# PROBLEM DESCRIPTION:
Find every line in the entries that holds the string "qred" and report it.

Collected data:
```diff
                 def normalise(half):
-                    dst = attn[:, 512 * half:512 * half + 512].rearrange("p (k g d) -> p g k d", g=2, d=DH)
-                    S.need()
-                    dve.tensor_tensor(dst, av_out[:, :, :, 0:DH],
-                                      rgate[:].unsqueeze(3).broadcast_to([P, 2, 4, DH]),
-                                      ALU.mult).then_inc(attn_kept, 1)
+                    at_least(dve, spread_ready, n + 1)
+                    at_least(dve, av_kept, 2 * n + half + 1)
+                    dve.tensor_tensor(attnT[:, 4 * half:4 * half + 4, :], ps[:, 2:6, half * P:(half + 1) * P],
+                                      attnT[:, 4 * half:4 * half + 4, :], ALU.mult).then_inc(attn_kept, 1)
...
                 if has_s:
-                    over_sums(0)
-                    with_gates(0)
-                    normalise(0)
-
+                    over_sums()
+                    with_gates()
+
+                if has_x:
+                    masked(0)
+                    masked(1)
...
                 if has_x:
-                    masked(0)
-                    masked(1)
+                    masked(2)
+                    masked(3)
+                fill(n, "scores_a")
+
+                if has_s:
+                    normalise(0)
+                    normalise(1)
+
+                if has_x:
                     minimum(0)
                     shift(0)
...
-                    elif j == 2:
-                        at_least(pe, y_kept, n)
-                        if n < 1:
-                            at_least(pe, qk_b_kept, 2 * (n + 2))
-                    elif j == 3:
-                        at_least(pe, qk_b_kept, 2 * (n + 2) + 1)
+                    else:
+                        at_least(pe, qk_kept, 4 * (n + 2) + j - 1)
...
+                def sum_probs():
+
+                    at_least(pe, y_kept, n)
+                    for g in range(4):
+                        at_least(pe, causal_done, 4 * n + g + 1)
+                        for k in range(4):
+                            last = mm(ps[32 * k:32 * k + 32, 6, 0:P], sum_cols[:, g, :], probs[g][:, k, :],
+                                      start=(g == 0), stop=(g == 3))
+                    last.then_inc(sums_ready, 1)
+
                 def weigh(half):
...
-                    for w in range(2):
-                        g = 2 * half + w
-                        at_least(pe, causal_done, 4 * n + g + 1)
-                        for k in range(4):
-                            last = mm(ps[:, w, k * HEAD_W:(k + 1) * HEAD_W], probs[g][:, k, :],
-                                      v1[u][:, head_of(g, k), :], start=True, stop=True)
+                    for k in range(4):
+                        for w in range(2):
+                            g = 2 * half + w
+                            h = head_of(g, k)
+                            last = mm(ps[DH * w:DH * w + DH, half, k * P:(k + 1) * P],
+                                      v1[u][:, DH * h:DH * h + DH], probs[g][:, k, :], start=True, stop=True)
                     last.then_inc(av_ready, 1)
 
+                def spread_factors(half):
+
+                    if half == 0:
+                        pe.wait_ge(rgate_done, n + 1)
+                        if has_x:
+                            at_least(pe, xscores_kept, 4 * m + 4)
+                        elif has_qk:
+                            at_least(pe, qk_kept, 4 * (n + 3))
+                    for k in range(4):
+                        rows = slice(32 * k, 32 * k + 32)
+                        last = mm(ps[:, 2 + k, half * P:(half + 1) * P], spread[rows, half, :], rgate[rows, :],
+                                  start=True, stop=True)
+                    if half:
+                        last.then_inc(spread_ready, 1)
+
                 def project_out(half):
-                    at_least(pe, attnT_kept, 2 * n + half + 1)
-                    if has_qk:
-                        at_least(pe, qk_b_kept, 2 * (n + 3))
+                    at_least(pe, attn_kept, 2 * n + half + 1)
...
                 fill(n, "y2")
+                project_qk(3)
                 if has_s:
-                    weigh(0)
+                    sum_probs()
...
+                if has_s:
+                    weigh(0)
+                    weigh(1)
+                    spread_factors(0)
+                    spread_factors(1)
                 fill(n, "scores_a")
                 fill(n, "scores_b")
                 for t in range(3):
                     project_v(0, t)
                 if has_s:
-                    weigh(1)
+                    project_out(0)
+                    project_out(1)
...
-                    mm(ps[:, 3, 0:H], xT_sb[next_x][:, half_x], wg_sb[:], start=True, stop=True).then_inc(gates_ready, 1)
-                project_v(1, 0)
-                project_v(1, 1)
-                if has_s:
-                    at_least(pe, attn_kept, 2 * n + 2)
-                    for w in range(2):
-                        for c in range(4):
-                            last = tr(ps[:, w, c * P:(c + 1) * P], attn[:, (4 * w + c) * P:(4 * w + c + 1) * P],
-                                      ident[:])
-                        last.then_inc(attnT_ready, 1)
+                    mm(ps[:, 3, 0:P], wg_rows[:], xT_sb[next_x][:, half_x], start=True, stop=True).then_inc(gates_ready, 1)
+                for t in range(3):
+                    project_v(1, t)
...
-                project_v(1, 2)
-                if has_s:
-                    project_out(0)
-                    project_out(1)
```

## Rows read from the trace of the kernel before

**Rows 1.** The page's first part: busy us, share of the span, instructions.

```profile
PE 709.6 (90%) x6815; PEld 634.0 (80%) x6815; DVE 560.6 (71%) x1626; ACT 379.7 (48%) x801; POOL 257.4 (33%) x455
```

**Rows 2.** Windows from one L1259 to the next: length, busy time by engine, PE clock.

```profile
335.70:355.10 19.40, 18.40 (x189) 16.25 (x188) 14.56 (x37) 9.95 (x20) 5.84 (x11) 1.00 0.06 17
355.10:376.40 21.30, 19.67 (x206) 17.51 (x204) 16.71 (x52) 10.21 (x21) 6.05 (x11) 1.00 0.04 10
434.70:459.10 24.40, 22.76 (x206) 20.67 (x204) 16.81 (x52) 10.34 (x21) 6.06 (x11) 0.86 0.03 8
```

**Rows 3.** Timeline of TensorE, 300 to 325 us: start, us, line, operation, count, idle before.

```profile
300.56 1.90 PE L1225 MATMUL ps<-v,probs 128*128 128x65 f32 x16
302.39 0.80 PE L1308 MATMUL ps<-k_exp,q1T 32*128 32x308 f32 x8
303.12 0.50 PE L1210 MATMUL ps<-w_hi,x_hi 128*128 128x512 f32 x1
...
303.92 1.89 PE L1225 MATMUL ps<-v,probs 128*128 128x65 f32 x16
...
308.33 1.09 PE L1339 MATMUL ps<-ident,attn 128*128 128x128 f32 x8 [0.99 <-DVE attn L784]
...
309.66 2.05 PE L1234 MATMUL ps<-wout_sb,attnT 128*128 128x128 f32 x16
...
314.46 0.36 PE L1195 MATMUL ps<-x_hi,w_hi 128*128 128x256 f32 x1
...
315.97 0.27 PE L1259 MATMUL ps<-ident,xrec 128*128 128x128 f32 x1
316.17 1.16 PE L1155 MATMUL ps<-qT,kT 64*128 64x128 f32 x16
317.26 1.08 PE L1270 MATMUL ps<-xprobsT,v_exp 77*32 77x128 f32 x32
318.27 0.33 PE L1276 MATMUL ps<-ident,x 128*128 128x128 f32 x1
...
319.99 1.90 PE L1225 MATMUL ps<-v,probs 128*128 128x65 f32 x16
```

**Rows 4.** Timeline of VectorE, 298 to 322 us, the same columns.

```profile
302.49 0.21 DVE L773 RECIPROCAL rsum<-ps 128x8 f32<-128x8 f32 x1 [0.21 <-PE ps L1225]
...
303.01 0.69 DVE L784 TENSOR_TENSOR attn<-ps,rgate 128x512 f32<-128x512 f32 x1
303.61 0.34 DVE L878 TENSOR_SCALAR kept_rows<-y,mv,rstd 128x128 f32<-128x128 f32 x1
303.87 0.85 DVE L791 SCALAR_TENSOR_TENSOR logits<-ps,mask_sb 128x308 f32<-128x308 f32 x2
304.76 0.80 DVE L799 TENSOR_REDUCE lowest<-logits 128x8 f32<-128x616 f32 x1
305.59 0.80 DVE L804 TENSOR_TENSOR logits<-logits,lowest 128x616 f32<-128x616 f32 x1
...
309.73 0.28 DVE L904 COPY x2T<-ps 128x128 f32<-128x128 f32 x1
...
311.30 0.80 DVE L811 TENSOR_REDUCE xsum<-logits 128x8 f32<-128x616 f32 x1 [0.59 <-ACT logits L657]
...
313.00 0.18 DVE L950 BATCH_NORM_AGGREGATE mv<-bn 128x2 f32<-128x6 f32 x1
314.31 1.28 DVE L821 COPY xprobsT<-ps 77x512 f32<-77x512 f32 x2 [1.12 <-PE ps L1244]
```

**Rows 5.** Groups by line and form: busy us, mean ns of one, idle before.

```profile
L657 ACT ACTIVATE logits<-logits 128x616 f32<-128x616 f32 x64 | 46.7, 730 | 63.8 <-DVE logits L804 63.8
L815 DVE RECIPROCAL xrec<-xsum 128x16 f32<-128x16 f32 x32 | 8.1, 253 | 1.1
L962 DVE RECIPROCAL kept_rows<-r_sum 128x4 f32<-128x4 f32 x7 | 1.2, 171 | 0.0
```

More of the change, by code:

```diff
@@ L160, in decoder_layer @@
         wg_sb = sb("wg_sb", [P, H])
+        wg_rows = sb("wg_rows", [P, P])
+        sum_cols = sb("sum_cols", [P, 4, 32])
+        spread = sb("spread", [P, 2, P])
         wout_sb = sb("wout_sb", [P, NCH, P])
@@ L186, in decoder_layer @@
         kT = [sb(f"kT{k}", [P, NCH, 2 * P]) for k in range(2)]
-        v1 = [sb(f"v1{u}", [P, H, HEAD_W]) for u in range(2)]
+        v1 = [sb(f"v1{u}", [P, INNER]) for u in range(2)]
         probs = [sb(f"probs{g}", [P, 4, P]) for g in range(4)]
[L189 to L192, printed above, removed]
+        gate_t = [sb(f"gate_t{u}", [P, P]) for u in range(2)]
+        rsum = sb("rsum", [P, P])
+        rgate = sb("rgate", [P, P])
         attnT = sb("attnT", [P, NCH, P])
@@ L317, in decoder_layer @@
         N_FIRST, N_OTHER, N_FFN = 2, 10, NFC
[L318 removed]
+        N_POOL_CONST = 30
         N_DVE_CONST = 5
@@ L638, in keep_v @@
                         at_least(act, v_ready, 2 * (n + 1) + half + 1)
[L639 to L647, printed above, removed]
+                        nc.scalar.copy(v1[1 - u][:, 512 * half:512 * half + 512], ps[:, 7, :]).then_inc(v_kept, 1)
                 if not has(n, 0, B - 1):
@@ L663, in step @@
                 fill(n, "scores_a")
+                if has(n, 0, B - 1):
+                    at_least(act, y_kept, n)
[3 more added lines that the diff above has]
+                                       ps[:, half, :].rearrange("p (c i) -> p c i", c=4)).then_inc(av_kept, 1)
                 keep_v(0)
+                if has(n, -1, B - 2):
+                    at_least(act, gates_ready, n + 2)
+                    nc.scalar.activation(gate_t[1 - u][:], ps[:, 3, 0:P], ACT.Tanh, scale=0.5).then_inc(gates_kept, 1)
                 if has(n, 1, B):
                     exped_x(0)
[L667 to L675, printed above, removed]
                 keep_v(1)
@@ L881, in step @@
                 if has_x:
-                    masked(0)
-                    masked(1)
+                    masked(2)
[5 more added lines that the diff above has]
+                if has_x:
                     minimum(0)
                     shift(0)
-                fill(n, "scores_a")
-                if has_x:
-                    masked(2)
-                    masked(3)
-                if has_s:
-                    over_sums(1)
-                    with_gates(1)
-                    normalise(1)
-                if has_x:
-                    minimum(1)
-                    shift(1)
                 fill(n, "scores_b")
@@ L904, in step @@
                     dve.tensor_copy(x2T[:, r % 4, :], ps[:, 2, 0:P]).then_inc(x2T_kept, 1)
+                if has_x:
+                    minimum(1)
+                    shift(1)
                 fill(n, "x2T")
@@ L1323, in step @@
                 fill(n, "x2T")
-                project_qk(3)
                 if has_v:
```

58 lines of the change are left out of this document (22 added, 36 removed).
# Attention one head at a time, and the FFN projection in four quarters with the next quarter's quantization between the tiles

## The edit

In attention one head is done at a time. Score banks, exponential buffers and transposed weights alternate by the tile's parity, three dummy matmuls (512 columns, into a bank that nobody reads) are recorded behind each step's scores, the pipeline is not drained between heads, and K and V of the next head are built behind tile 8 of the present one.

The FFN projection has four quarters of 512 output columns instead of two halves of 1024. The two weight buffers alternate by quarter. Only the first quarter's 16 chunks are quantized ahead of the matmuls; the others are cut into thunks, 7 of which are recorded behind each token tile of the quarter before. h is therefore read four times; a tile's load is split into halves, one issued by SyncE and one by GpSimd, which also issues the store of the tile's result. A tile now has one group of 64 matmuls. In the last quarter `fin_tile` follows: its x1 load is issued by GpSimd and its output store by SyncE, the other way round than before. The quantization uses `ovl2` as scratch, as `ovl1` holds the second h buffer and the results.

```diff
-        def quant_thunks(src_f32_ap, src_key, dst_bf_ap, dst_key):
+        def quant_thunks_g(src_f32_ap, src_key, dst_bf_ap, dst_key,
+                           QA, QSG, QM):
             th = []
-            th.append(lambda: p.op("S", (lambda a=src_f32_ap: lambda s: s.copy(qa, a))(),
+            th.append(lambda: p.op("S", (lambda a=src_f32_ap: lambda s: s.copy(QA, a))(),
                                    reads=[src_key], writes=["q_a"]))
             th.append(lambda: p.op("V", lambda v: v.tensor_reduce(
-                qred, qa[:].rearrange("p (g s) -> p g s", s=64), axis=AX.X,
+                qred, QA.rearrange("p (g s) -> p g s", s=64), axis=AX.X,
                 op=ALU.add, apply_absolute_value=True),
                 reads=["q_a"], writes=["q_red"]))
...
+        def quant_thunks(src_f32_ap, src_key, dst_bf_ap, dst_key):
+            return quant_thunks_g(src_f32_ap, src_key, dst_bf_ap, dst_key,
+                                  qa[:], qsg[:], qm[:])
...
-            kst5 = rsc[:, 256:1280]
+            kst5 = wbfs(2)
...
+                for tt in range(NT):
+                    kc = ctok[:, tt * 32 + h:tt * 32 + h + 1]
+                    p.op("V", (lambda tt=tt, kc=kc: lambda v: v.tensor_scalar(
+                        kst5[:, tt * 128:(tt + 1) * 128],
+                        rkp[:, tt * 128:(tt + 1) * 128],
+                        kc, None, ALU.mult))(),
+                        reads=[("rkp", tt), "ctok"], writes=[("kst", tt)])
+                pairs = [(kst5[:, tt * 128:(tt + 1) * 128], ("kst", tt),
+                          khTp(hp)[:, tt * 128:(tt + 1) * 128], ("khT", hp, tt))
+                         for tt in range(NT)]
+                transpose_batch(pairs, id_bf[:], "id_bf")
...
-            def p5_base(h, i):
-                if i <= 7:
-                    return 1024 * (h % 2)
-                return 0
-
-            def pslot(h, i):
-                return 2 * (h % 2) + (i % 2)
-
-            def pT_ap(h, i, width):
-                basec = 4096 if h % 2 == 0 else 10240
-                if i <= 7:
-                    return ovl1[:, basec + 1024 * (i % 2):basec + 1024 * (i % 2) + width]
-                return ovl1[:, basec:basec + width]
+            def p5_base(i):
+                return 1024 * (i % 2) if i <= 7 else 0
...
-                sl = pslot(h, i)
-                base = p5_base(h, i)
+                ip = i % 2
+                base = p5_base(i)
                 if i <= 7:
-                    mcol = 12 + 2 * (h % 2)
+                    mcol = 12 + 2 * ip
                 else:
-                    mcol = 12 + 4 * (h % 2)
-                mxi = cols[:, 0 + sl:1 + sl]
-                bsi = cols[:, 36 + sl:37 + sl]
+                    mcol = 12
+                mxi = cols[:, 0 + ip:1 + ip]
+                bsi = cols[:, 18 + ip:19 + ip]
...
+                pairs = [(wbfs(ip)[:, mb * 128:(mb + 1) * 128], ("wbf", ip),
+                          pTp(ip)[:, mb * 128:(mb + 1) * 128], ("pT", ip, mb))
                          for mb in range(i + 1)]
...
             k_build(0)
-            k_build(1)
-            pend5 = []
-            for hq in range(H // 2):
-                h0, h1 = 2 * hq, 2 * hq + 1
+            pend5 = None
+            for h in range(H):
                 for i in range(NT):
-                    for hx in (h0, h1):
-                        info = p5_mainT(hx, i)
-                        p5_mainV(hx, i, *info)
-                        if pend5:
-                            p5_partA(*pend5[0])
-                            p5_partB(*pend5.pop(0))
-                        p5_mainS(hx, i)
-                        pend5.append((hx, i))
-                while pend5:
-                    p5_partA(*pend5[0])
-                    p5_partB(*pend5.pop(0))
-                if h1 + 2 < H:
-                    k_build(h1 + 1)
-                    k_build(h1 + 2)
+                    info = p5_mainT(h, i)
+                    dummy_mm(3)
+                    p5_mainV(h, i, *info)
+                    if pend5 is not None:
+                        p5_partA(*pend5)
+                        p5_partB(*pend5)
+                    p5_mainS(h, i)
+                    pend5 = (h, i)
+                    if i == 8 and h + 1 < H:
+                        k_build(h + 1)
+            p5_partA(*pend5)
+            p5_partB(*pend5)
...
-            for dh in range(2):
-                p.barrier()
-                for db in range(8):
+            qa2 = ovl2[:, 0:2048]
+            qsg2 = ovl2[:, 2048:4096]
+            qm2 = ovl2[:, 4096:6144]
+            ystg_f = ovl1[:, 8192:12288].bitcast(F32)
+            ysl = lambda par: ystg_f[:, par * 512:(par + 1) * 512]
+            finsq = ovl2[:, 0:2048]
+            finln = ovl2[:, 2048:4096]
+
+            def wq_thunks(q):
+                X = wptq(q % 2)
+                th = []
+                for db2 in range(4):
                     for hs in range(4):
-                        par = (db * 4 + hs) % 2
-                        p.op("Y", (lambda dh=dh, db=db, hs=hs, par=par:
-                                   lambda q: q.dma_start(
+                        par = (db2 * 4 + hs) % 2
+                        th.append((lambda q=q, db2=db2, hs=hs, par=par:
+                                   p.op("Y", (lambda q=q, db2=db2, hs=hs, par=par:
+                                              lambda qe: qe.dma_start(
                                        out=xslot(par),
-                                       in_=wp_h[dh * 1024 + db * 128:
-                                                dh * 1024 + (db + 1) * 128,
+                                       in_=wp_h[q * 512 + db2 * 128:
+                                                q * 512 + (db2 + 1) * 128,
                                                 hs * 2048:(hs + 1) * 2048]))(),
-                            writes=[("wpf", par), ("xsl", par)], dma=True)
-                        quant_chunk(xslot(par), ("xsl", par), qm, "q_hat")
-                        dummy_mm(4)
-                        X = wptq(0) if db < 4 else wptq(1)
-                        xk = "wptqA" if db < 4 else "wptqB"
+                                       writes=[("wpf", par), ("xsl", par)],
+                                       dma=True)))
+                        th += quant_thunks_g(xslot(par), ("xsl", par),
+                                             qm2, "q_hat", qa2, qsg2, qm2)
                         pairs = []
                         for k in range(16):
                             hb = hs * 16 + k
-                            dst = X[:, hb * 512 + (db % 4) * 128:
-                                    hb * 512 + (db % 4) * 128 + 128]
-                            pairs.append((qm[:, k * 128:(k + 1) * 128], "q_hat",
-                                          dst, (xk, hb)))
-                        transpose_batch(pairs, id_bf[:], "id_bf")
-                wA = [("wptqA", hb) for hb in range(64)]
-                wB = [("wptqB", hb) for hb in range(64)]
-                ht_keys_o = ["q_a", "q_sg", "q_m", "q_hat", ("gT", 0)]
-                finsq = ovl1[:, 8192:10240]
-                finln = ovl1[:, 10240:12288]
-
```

# ANSWER FOR THE TASK:
-                qred, qa[:].rearrange("p (g s) -> p g s", s=64), axis=AX.X,
+                qred, QA.rearrange("p (g s) -> p g s", s=64), axis=AX.X,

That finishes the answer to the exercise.